(Collected data entries)
========

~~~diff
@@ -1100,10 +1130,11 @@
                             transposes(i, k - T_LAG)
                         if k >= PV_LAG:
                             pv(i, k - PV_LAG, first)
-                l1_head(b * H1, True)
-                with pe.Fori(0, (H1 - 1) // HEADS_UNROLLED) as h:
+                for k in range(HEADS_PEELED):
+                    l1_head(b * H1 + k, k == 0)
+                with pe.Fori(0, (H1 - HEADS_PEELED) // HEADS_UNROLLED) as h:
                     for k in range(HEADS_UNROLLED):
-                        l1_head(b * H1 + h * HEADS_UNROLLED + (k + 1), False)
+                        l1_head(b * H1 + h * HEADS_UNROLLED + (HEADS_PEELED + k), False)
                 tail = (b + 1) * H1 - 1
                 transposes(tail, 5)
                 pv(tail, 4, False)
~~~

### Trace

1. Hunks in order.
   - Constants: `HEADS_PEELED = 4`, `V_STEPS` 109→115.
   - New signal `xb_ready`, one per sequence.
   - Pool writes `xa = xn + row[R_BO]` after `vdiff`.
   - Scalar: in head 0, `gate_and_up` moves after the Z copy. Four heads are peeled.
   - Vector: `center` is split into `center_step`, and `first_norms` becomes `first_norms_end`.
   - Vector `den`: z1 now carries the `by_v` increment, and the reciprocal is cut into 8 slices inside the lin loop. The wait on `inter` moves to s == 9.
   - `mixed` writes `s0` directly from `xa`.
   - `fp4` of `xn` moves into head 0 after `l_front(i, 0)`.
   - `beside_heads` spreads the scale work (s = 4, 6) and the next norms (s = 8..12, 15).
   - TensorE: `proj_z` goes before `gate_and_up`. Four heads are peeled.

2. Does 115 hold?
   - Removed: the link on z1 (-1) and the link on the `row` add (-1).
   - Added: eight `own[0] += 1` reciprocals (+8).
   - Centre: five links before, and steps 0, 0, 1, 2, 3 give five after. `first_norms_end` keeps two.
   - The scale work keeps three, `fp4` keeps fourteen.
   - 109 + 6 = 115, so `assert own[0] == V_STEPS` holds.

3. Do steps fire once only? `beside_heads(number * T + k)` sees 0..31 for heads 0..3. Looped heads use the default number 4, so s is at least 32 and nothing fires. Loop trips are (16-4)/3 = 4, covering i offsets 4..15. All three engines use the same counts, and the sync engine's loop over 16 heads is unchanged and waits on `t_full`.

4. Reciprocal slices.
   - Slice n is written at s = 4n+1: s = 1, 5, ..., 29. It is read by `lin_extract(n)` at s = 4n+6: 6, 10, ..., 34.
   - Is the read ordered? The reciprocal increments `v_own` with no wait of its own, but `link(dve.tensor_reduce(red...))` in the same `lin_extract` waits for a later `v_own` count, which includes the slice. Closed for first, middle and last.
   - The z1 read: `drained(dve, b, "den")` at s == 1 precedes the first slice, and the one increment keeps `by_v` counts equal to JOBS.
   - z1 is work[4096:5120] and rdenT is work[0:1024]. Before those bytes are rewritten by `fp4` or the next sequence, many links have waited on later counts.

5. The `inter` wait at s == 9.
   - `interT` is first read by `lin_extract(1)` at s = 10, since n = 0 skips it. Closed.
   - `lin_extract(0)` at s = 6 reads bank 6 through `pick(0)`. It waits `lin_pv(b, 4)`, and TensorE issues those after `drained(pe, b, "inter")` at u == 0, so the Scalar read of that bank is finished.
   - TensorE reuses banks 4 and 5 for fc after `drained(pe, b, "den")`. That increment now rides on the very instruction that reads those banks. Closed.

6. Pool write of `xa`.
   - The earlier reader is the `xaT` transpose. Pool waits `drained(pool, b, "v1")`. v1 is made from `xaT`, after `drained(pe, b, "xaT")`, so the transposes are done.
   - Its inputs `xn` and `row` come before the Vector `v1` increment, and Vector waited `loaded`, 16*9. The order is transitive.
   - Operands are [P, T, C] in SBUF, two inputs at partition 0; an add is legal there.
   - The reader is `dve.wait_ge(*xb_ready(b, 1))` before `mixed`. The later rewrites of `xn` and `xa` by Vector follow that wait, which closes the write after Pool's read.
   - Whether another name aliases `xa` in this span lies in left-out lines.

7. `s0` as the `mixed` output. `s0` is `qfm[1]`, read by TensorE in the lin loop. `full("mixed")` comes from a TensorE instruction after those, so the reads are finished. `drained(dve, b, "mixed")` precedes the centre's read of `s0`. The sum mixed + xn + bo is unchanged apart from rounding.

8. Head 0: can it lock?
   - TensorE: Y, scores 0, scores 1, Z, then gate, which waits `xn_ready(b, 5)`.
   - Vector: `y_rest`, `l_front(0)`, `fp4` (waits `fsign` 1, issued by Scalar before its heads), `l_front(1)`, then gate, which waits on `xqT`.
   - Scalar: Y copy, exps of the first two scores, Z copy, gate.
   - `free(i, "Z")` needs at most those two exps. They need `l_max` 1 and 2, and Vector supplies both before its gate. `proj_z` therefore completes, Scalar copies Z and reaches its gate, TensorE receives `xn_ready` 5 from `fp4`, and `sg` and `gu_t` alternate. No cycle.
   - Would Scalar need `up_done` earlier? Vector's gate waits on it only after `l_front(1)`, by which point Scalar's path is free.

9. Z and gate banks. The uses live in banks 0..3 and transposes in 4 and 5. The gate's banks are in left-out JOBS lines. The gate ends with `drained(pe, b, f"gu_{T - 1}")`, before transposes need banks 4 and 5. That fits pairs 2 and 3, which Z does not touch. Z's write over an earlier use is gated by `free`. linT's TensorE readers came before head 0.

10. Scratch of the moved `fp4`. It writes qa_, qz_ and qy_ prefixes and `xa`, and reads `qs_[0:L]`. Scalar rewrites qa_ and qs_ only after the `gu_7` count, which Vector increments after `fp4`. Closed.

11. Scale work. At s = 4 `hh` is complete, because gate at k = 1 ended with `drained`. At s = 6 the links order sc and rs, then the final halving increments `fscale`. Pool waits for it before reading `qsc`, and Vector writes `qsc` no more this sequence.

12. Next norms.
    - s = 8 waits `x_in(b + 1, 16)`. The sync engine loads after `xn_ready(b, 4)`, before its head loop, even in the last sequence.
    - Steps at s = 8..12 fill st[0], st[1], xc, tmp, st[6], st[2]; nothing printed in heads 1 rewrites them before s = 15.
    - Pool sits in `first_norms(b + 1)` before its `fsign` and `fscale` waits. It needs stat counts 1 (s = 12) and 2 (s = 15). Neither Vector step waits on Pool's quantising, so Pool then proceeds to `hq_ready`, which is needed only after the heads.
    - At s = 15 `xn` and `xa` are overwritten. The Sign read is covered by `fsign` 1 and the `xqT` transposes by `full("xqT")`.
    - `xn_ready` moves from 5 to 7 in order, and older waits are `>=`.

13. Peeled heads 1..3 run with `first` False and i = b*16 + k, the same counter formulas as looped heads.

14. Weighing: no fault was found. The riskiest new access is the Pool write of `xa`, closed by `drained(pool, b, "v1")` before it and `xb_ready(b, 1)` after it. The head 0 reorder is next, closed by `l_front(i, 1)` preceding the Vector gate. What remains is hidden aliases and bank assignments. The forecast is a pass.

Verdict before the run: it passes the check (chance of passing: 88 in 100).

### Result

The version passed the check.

========

Identify how many lines in the entries above contain the word "moves" and provide only that figure.

• _YOUR RESPONSE_:
4